*** THE DATA ***

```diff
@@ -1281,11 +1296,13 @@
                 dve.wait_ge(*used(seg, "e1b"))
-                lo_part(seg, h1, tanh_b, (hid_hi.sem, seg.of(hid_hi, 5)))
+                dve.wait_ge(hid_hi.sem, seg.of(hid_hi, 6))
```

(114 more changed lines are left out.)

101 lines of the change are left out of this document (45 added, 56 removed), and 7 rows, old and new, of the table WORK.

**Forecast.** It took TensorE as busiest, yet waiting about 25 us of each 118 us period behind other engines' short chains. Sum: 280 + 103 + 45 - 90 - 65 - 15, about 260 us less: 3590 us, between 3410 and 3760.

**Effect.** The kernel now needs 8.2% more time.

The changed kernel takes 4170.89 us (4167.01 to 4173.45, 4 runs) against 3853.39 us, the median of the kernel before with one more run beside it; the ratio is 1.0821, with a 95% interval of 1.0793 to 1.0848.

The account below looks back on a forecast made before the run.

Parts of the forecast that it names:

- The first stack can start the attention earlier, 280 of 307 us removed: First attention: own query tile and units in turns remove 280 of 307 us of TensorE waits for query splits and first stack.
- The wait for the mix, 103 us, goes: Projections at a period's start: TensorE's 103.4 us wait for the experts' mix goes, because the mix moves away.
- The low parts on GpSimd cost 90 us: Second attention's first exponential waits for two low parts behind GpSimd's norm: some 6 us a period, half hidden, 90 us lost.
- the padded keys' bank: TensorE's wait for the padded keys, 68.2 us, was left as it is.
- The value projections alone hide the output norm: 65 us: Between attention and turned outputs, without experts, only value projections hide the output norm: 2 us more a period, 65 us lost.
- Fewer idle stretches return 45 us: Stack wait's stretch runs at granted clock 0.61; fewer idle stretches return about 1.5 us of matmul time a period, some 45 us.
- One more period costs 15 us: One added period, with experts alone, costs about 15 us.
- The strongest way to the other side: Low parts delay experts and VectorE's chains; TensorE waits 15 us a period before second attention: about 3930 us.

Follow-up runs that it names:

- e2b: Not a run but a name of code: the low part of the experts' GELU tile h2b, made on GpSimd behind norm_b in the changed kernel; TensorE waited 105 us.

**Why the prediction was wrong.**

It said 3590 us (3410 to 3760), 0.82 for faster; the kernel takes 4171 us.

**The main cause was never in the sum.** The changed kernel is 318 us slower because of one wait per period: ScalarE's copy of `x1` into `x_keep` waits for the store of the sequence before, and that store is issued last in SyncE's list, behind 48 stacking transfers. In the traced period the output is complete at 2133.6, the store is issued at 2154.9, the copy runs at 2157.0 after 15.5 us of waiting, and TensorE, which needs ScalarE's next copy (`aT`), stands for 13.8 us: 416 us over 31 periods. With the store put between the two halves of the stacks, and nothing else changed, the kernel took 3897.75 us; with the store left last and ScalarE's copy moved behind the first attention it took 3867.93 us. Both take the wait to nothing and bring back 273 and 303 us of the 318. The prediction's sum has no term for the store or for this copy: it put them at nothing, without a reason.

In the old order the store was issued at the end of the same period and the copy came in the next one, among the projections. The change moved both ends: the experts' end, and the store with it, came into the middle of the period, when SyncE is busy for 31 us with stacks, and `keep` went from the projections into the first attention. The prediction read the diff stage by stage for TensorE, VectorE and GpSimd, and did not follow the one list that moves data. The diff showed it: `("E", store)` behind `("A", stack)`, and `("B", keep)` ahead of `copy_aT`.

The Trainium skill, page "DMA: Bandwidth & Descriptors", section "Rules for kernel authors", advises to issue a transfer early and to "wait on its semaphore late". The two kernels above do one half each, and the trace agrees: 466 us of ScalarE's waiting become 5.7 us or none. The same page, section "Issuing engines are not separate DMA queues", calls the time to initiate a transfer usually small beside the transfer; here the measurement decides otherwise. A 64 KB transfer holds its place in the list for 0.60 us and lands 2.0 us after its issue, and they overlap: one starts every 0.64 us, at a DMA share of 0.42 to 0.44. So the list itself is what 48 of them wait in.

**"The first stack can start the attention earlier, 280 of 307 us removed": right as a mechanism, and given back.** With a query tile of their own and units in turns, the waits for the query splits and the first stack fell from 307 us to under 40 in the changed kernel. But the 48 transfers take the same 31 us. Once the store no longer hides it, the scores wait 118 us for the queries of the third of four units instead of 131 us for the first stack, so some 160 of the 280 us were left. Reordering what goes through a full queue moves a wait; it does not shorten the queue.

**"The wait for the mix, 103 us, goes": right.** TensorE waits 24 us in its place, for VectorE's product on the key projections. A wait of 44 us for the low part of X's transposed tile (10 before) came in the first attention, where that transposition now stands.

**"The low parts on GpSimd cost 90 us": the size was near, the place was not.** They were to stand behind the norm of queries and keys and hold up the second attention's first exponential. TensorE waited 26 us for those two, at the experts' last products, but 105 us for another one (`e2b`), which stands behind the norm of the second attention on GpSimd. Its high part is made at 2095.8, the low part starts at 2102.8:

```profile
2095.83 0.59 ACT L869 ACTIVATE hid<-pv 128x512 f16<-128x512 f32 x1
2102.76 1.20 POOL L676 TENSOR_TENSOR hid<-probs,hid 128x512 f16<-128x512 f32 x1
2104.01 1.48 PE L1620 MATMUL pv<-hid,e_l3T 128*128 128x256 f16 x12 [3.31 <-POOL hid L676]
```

*** End of THE DATA ***

▶ [WHAT NEEDS TO BE DONE]: Both the line containing "The changed kernel takes" and the line containing "The account below" belong in the answer. Print them and every line above that falls between them exactly, and no others.

▶ [ANSWER SECTION]:
The changed kernel takes 4170.89 us (4167.01 to 4173.45, 4 runs) against 3853.39 us, the median of the kernel before with one more run beside it; the ratio is 1.0821, with a 95% interval of 1.0793 to 1.0848.

The account below looks back on a forecast made before the run.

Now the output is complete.